What’s next for Asian markets after the Fed’s hawkish tilt at Jackson Hole

(Bloomberg) – Asian assets come in on the back Monday following the Federal Reserve’s hawkish tilt at the Jackson Hole symposium, which has investors seeking safe havens.

Beyond the immediate weakness in the region’s currency and equity markets, analysts are also warning of longer-term risks to funds exiting Asia and further erosion of the rebound seen in risk assets since June.

Here are some comments on next steps for Asian markets:

Inverting inputs

Manish Bhargava, fund manager at Straits Investment Holdings in Singapore, said foreign flows to emerging markets could reverse as Powell disappointed some investors who expected a shift to a more dovish stance. Powell was “really warmongering. I think there is going to be a lot of red on Monday even in Asia,” Bhargava said. “Clearly the Fed’s number one goal is to fight inflation and they’re going to go for it. So you know the summer rally you’ve seen is going to run out of steam. It’s really showing signs of a downturn. ‘inversion.

“The inflows were because people were expecting the pivot from the Fed to come sooner rather than later,” said Grace Tam, chief investment adviser at BNP Paribas Wealth Management in Hong Kong. “But for now, it will come later than sooner,” she said, adding that the dollar will remain strong and “we could see exits in emerging markets.”

Yen at 140

“USD/JPY is the most obvious way to play for an increasingly determined Fed, with 140 likely to break ahead of the September FOMC meeting,” said Sean Callow, senior currency strategist at Westpac Banking Corp. . “This is another adrenaline rush for the US dollar.

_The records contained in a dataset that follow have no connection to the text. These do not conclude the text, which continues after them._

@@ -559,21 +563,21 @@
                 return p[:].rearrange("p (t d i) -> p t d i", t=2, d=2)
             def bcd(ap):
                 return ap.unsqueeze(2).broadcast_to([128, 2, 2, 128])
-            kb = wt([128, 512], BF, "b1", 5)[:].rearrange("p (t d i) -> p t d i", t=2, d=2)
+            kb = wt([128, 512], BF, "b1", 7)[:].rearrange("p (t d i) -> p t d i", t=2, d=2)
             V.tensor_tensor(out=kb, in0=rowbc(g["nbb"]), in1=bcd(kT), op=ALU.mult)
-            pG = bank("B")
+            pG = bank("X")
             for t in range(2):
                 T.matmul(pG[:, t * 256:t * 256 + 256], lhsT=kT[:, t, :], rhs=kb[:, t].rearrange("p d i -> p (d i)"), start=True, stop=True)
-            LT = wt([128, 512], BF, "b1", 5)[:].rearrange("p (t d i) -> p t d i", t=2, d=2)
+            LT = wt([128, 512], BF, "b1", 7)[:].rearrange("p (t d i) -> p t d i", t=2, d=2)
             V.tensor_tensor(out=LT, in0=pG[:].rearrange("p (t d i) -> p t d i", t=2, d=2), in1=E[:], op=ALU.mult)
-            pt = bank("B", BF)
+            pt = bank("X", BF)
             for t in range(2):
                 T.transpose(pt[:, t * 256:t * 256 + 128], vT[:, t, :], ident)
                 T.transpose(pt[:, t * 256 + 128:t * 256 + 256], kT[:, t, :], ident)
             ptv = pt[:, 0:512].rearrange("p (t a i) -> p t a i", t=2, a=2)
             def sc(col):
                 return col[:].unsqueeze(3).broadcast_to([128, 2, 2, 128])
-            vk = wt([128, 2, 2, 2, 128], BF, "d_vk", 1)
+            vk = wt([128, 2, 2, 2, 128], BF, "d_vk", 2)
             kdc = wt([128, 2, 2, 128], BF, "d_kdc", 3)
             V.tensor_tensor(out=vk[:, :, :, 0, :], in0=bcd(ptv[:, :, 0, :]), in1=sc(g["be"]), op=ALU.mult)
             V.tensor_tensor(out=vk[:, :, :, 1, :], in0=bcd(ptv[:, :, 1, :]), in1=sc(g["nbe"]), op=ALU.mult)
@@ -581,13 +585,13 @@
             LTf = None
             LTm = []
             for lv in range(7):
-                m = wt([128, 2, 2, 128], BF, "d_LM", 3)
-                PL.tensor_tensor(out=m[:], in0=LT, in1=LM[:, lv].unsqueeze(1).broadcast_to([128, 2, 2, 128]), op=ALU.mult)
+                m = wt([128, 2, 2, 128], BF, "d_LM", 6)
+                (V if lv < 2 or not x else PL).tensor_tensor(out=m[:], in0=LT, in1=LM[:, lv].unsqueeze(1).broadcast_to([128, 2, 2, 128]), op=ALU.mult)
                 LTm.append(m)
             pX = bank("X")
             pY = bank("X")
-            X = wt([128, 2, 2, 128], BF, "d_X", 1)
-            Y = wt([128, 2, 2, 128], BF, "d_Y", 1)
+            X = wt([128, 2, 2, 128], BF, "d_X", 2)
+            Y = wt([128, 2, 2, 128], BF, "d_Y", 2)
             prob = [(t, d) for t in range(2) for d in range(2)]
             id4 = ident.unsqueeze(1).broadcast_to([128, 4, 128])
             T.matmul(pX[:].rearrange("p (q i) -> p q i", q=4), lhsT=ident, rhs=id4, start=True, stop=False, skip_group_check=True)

“The interest rate differential will always put pressure on the yen. So we actually see 140 yen,” BNP’s Tam said. “A weak yen is actually positive for Japanese equities, but obviously in terms of of local currency. For foreigners who buy Japanese stocks, they have to hedge the currency risk,” she added that the problem is that hedging costs are not cheap.

Instant hit

“Early trading in Asia could be very ugly given the scale of the US equity market correction,” said Gary Dugan, managing director of the Global CIO Office in Singapore. “Our quantitative model gives a short-term sell signal in equity markets with the risk of a complete unwinding of the market rally we experienced from mid-June.”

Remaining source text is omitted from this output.